28 August 2006

'Growing up with two mothers'


Annemik Leclaire, ‘Opgroeien met twee moeders’ [Growing up with two mothers], p24-30, 26 August 2006, Volkskrant Magazine

The ‘pioneering’ children of lesbians relationships have grown up and are now in their t(w)eens. Most of these children were conceived through artificial insemination, either with help from anonymous donors or acquaintances. An important question is how different these children are from other children with ‘normal’ man-woman parents. Here are two reactions from such children.

A 19 year old girl, Djoeke:

”I have always seen my family as a standard family. I have two parents, we have always had a dog and a cat, a corner house with a garden pointing south, and a boy and a girl. The only difference is that I have two mothers instead of a father and a mother. For me that is actually a very small thing. That gender-aspect is not that meaningful. Also not in the practical sense. I’m living in [a rented] room [for students] and my mother can hang [wooden] planks up, drill and carry really very well.”
16 year old boy, Jelmer:

“For me my family is completely normal. I’m used to it. I like it this way. The only thing that is not normal is that others don’t find it normal. […] I played football for eight years, and one of my parents always went along. They were just between the fathers, and those fathers were always pleasant, they didn’t make it difficult. And my mothers could get along with them very well.”

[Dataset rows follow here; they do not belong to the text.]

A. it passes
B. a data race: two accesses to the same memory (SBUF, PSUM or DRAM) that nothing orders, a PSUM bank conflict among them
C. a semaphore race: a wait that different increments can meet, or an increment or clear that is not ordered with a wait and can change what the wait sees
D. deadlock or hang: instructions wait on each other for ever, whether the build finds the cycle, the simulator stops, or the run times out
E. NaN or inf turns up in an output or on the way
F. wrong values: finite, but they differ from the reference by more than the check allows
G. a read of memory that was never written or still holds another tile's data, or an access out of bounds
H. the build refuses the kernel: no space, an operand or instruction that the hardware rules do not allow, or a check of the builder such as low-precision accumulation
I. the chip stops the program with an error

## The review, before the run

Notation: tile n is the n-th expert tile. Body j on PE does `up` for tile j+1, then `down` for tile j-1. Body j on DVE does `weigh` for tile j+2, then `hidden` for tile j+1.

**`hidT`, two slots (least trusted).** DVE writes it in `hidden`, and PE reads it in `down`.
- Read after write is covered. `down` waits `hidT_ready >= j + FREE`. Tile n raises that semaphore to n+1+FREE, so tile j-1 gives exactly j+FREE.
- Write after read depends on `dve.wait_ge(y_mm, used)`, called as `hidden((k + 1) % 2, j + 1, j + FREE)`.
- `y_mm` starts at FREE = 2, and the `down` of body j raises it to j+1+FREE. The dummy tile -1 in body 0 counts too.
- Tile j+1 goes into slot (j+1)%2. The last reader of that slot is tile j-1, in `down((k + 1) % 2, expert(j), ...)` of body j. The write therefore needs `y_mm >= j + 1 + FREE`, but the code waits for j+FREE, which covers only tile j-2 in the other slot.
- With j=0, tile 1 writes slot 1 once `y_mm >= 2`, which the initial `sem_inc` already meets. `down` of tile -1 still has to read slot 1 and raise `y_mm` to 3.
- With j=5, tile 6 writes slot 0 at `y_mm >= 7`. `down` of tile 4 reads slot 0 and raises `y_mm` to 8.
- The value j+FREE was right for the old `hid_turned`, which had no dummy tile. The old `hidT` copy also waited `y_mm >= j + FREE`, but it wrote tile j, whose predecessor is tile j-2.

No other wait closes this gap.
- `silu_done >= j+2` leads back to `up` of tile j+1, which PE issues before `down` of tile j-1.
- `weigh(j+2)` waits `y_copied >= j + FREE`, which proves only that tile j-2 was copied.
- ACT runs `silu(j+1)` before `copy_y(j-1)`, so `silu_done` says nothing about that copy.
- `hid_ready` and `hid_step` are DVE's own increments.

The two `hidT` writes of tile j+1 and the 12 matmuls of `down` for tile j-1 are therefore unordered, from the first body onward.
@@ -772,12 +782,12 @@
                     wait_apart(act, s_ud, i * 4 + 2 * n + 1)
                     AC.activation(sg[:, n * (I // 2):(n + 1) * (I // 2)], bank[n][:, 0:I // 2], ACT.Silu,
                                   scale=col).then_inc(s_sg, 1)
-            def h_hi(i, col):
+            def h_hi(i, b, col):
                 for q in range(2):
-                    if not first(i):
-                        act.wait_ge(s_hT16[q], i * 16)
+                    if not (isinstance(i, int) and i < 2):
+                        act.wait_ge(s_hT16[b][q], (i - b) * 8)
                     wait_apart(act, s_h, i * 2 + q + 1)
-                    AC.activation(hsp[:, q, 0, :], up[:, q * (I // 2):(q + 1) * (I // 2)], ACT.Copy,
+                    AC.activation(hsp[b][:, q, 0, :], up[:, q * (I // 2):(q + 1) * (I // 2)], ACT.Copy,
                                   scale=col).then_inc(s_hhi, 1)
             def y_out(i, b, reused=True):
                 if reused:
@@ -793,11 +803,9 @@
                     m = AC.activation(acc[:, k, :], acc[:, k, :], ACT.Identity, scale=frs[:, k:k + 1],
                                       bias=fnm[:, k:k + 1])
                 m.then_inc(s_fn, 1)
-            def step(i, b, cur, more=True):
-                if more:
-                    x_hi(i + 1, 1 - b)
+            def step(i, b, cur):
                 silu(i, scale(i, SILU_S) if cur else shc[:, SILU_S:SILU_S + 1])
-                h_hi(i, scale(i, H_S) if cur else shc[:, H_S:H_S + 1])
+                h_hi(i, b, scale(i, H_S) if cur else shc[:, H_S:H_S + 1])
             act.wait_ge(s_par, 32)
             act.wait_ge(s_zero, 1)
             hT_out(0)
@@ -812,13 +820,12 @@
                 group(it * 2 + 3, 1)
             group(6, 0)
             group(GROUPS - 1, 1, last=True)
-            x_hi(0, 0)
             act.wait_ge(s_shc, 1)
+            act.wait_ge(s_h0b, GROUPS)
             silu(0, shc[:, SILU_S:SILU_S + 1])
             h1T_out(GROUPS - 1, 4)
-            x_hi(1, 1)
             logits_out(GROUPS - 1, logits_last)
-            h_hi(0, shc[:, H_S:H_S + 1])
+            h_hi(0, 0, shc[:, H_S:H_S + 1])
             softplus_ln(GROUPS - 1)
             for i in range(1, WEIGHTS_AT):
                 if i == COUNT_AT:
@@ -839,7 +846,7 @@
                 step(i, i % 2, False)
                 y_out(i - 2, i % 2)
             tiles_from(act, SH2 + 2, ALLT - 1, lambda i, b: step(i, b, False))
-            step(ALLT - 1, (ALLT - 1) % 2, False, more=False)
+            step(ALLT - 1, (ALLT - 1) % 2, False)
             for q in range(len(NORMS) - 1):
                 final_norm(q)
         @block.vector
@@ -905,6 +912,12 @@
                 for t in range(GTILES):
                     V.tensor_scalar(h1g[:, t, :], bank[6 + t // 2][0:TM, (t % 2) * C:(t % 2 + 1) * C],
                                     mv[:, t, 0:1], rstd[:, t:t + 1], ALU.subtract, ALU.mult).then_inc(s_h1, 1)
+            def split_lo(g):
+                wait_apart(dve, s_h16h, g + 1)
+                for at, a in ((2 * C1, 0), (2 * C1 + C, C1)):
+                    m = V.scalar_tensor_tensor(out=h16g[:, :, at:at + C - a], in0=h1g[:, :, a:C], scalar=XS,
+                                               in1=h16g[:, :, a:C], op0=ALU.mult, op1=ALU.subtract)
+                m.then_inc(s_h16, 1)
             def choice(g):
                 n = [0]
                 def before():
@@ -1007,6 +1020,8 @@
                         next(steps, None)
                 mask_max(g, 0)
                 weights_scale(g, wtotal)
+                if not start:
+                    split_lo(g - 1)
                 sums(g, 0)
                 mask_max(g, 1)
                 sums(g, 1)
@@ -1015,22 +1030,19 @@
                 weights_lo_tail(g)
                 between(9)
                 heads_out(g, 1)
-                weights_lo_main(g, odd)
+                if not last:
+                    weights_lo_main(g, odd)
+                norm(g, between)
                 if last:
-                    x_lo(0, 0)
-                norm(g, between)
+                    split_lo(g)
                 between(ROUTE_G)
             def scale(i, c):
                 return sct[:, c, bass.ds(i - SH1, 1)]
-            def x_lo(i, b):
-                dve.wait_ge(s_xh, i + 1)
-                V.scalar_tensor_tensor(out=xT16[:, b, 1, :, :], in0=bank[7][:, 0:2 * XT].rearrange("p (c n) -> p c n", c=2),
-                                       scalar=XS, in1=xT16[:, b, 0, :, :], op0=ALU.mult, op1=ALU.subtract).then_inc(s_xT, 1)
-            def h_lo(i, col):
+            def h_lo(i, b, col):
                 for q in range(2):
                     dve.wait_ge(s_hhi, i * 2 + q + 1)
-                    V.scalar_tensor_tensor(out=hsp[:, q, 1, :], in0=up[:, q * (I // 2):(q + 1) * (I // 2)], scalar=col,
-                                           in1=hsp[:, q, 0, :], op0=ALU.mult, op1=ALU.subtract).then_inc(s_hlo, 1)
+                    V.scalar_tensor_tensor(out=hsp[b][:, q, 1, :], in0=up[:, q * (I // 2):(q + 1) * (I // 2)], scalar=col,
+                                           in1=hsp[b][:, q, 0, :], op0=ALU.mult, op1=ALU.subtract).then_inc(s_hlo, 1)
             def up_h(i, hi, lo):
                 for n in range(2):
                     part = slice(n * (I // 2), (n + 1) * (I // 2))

And what about ‘expert’ opinion on how children from heterosexual differ (or don’t differ) from homosexual relationships? At the University of Amsterdam, Dr Henny Bos conducted a research into this. And it appears that children growing up in lesbian relationships tend to receive more love and are more free to develop themselves:

“Between lesbian biological mothers (who carried the child) and the heterosexual women, she found no difference in the experience of parenthood or the way contact with the child is made. But [there is a difference] between the social mothers (the lesbian mothers who do not carry the child in birth) and the heterosexual fathers.

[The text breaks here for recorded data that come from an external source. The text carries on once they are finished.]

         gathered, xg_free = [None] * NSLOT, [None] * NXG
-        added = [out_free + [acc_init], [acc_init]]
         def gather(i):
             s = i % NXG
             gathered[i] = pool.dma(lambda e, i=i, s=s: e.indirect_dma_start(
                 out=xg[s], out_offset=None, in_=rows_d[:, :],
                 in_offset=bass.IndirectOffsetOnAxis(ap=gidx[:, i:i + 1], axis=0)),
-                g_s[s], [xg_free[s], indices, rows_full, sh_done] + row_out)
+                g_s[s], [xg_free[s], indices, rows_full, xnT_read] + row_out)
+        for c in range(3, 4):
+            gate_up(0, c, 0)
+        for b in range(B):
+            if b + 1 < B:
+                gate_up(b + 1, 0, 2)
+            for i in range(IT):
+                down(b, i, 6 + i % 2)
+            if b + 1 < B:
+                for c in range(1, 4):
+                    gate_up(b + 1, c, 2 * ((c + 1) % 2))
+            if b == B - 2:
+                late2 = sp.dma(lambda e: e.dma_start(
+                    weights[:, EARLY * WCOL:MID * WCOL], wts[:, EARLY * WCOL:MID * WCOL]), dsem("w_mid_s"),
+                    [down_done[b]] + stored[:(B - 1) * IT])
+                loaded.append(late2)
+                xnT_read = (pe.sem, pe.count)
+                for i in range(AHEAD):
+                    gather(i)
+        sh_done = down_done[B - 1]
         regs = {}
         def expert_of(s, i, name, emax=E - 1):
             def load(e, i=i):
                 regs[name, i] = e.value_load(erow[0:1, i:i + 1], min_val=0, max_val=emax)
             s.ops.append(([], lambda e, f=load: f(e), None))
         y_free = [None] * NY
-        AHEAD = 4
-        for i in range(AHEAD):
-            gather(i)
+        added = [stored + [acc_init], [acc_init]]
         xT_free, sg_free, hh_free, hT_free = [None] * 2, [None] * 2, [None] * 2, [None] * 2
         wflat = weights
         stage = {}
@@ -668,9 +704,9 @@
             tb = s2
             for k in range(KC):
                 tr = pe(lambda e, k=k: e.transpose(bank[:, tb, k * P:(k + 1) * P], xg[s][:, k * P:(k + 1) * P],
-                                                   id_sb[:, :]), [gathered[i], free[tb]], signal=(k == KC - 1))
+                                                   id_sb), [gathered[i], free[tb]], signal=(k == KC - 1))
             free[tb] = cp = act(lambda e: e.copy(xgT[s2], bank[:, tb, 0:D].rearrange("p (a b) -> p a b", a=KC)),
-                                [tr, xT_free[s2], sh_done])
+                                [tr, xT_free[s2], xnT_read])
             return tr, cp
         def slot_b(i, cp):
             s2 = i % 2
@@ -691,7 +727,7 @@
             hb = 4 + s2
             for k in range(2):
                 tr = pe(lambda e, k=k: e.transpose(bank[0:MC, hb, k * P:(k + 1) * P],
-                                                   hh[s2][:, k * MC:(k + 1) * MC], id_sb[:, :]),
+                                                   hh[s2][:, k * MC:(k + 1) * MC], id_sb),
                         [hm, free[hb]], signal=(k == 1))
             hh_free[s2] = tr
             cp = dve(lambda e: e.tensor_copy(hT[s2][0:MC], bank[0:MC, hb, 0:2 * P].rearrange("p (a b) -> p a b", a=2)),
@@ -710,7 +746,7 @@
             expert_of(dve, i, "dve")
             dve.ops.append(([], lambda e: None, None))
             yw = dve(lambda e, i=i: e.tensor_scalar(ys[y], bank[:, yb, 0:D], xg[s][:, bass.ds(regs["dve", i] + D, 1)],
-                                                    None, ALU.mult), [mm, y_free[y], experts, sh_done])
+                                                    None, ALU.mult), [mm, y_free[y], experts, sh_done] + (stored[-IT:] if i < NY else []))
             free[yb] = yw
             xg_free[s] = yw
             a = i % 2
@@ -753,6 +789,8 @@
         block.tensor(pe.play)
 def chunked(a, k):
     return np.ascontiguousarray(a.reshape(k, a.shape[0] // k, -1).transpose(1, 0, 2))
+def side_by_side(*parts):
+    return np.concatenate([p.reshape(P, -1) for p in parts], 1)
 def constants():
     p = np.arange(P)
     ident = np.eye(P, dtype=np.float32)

The ‘co-mothers’ felt more need to justify their parenthood, because they did not have any bloodtie with the child, and because they realise that they had put a deviant form of family on the world. Therefore, according to Bos, they do more than their best compared to fathers to be good parents. Also because they have longed for motherhood, and had to travel a difficult path in order to achieve that.

Further they put less emphasis compared to the fathers on traditional ideals of nurturing, such as self-control and conformist behaviour, and they put down less structure and boundaries on the child.

The differences in this study do not show up in the children. In terms of interests, behavious and psychological wellbeing, the offspring of lesbian women did not differ from children from man-woman relations. […]”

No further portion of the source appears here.